Input records
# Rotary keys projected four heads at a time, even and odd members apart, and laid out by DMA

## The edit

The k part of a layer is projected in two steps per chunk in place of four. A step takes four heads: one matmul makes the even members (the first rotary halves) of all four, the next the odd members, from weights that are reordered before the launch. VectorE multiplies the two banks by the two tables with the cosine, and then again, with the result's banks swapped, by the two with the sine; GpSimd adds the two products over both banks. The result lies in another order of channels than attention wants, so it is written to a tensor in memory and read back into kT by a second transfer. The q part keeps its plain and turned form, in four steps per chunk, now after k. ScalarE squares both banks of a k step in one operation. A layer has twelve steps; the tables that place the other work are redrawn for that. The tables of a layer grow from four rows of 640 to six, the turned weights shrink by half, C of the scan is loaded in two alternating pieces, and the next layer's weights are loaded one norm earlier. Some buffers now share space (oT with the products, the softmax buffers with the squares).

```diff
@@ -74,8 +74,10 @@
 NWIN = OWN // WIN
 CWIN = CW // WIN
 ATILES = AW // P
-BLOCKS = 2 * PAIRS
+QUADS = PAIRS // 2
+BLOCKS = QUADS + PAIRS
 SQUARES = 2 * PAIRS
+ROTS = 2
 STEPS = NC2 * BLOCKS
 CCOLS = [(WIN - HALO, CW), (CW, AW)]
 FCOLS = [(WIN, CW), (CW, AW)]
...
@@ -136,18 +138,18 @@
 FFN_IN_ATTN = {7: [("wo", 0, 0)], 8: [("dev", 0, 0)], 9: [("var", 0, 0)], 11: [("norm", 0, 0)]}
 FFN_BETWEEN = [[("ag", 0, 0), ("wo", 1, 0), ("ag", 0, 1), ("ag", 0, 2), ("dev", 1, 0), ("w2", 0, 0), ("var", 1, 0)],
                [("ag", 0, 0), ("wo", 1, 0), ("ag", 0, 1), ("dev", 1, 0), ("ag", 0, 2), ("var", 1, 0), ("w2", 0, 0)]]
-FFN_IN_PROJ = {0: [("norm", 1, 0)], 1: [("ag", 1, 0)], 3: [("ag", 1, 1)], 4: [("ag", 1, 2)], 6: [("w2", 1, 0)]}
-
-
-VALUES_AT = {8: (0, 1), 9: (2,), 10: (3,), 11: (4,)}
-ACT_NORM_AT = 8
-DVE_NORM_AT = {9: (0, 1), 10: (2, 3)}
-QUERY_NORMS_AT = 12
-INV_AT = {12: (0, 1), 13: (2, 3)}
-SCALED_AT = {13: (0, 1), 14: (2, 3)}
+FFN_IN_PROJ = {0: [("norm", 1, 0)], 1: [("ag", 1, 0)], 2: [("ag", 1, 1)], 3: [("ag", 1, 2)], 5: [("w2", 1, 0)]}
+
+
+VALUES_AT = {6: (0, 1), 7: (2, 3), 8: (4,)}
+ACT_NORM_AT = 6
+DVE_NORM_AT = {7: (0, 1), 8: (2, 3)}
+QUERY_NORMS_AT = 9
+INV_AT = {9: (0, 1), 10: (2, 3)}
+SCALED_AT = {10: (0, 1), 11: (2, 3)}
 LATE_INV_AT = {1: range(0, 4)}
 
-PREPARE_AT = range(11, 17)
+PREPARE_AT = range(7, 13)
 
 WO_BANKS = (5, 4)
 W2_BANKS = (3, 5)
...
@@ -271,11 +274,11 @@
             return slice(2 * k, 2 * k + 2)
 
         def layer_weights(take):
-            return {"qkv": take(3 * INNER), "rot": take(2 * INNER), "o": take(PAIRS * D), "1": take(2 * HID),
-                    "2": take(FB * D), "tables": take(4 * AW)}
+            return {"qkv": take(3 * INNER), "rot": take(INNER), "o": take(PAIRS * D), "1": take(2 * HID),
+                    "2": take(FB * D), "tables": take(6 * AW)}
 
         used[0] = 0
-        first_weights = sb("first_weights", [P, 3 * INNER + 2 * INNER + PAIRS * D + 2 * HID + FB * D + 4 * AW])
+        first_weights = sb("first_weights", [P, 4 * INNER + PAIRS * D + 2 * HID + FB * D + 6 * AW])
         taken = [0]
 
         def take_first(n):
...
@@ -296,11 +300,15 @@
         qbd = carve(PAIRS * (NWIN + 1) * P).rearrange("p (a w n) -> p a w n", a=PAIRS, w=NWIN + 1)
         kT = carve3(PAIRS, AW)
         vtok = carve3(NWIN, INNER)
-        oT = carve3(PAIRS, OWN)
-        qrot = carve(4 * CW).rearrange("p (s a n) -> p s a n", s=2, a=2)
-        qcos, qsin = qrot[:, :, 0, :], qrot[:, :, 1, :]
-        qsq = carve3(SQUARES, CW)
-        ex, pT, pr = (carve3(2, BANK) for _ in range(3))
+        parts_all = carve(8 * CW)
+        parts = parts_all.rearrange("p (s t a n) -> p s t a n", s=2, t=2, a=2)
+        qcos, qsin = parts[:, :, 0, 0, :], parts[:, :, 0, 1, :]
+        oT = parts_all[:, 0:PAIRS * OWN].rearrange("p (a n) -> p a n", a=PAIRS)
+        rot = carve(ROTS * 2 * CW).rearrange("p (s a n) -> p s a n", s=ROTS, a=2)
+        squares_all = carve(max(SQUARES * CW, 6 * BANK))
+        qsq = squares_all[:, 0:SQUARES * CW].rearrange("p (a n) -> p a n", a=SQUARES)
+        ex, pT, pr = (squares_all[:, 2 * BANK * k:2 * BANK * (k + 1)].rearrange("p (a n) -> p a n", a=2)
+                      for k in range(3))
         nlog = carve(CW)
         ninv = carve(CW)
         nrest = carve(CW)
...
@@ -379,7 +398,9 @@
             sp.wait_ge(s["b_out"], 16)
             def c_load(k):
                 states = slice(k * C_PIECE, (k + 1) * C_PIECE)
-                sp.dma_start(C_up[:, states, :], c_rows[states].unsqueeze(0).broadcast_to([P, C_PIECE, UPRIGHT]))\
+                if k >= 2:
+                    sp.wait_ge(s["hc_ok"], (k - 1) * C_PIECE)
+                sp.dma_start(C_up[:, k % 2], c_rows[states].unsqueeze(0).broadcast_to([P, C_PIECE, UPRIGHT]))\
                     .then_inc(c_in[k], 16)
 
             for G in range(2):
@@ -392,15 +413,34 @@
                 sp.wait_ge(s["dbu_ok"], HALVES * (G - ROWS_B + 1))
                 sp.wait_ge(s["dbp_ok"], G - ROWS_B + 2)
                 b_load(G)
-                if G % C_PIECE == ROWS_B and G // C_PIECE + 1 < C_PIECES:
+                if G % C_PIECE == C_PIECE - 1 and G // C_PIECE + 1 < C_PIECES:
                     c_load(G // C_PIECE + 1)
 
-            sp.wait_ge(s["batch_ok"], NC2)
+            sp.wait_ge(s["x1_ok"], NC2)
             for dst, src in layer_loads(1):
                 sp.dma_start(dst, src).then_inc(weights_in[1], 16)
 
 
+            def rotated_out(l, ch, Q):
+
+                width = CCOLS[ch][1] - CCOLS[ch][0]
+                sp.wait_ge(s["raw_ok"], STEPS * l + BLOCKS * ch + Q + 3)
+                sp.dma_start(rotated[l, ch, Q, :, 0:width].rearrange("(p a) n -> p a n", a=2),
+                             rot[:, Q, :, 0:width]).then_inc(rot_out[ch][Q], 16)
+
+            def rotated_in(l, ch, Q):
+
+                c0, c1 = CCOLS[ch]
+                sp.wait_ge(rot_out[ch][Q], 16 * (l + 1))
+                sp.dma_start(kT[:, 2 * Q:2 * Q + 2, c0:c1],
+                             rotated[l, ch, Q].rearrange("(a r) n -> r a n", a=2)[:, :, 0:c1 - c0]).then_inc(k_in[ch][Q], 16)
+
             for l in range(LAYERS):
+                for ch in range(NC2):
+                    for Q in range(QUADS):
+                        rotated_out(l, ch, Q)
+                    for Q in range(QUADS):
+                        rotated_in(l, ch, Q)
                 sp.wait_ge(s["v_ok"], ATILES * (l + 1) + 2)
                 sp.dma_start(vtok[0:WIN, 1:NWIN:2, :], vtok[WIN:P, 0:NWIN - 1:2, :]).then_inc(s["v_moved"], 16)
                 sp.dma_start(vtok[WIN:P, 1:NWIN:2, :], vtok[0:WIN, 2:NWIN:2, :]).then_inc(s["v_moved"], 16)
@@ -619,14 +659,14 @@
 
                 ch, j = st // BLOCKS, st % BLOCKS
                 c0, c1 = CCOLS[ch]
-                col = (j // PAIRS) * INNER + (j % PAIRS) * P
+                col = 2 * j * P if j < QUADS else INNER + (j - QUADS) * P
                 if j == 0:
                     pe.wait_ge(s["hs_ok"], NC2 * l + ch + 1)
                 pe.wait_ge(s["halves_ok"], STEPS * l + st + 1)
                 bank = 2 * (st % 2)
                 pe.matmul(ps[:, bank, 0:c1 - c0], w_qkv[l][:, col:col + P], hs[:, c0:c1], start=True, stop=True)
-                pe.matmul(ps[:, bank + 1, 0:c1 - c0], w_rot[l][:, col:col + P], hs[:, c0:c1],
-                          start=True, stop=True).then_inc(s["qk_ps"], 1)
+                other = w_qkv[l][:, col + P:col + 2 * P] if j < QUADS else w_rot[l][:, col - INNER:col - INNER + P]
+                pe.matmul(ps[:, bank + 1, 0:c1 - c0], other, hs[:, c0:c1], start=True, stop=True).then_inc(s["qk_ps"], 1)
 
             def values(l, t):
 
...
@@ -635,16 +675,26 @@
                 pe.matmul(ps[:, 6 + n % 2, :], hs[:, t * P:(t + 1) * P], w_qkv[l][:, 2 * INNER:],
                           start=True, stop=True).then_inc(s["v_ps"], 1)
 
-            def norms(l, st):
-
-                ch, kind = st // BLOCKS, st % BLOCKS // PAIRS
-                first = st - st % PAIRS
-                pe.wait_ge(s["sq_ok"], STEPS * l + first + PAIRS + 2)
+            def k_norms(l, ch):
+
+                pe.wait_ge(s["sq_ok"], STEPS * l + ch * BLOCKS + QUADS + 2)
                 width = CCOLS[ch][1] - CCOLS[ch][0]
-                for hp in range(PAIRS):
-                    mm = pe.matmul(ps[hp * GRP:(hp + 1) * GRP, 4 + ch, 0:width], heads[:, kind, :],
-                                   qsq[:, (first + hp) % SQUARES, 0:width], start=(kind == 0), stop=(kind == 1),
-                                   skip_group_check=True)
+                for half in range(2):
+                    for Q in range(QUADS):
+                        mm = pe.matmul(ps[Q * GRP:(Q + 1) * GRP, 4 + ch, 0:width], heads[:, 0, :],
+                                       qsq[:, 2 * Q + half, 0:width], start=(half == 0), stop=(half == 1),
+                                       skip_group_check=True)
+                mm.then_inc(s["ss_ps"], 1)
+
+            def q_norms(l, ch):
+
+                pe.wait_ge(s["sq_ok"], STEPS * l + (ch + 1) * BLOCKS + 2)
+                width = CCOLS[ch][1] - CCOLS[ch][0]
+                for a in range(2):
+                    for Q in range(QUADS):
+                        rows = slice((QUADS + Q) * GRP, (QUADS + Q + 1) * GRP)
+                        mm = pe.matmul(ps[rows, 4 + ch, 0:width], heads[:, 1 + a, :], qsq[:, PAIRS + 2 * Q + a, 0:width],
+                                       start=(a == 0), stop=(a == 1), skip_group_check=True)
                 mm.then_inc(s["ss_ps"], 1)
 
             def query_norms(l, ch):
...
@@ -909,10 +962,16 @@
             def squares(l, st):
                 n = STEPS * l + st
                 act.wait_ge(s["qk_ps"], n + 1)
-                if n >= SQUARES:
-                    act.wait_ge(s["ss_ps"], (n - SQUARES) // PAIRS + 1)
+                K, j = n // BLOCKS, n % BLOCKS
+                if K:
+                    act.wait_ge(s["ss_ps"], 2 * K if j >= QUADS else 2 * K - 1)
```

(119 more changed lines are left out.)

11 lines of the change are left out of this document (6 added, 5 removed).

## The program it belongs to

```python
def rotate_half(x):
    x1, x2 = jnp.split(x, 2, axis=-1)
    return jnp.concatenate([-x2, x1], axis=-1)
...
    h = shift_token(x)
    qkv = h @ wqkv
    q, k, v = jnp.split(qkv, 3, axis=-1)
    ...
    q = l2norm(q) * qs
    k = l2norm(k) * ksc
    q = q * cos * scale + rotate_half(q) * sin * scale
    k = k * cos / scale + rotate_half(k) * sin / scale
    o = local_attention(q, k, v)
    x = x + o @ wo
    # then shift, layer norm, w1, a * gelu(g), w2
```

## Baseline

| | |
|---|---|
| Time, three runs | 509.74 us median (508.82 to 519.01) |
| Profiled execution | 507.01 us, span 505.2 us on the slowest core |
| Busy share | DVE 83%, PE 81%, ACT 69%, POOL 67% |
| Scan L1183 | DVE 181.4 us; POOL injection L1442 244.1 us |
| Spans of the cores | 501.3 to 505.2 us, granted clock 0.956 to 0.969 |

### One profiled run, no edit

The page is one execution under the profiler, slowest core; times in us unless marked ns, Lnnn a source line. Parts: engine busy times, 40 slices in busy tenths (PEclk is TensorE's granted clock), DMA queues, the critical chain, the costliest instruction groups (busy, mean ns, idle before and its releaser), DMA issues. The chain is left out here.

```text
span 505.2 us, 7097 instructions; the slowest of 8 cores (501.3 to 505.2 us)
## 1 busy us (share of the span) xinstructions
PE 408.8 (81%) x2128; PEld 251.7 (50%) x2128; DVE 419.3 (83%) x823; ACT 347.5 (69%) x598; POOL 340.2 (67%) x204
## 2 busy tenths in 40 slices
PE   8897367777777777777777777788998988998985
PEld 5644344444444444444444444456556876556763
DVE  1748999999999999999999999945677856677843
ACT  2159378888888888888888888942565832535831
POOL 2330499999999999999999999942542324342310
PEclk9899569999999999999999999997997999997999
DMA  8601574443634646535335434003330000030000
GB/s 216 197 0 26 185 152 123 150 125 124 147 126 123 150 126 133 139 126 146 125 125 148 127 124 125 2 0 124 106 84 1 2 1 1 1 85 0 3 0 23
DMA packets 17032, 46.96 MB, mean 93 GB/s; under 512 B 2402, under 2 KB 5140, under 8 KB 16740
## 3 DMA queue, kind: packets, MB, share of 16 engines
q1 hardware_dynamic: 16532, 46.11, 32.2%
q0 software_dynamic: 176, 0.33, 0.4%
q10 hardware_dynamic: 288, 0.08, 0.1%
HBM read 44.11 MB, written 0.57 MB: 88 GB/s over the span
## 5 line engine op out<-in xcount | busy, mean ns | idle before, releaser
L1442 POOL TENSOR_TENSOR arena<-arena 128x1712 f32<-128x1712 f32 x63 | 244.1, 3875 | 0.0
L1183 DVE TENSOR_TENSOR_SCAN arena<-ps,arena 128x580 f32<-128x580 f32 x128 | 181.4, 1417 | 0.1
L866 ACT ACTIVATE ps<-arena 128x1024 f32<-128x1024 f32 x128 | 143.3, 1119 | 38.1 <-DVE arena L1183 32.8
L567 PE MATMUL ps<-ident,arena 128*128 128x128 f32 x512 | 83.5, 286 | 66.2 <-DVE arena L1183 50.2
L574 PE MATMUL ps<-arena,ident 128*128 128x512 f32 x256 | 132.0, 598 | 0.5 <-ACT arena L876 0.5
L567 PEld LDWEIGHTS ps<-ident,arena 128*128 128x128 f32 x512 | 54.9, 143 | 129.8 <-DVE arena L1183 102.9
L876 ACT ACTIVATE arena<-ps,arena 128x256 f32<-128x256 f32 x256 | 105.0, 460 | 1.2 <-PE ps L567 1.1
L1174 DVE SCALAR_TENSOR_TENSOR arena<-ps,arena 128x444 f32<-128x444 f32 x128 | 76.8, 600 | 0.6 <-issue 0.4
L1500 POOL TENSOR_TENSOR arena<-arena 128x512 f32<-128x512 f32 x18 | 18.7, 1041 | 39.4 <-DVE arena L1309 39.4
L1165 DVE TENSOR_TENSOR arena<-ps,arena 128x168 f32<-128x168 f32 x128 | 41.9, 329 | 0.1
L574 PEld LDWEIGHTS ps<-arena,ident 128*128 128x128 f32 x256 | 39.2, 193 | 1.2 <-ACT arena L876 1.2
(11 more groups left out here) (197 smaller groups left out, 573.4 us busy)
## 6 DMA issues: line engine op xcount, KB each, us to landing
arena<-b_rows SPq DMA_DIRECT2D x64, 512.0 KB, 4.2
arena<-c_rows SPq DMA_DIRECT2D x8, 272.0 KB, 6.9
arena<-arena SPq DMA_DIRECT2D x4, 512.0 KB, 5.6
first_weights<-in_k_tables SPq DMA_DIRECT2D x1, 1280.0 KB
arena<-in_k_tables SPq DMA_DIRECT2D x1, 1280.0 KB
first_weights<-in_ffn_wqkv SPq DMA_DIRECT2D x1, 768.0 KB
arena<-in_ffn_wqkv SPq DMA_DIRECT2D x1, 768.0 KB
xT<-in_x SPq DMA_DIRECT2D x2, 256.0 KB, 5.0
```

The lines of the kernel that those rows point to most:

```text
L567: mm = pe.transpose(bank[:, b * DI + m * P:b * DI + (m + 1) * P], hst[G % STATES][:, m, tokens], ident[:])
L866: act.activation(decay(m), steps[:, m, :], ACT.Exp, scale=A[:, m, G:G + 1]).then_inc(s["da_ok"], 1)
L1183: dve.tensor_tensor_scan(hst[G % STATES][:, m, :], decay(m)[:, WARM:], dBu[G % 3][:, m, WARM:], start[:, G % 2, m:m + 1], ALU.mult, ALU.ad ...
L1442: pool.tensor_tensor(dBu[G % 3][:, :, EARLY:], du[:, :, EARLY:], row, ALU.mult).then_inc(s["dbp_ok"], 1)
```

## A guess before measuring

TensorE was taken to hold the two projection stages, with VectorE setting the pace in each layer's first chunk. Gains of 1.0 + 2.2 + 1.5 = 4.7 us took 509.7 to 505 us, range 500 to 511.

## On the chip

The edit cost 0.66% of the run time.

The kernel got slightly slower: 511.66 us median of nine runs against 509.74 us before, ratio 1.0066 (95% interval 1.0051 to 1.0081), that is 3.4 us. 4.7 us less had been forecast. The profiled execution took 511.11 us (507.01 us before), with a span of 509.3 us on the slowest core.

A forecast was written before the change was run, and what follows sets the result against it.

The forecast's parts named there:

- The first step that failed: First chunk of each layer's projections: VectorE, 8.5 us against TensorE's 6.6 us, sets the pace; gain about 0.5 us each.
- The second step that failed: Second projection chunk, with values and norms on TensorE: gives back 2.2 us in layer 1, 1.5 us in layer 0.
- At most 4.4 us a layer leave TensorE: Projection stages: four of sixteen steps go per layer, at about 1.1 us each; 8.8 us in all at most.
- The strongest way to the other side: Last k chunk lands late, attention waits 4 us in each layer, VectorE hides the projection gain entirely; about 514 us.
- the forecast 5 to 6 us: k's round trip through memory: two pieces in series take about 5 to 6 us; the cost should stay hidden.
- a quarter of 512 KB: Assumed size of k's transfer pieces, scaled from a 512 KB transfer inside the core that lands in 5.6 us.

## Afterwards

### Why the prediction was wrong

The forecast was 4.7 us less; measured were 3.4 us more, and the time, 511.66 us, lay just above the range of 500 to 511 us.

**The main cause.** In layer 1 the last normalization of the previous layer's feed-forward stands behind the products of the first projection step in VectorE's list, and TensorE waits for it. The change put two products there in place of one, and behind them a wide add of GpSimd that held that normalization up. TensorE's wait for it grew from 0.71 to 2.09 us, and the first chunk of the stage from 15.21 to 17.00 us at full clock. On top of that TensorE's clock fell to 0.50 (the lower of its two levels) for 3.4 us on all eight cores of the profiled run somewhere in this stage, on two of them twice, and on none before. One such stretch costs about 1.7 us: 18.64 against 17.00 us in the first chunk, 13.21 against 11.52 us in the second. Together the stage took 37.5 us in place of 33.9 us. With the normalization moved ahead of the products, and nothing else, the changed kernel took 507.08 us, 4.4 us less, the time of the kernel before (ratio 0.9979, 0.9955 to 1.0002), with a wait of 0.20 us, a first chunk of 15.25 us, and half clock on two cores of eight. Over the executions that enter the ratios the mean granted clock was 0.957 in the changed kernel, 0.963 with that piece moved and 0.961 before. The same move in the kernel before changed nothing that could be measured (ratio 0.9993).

What you need to do
All that belongs in your answer is the stretch of entries above from the line with "## A guess before measuring" through the line with "The edit cost 0.66% of the run time.", printed exactly.

Answer box
## A guess before measuring

TensorE was taken to hold the two projection stages, with VectorE setting the pace in each layer's first chunk. Gains of 1.0 + 2.2 + 1.5 = 4.7 us took 509.7 to 505 us, range 500 to 511.

## On the chip

The edit cost 0.66% of the run time.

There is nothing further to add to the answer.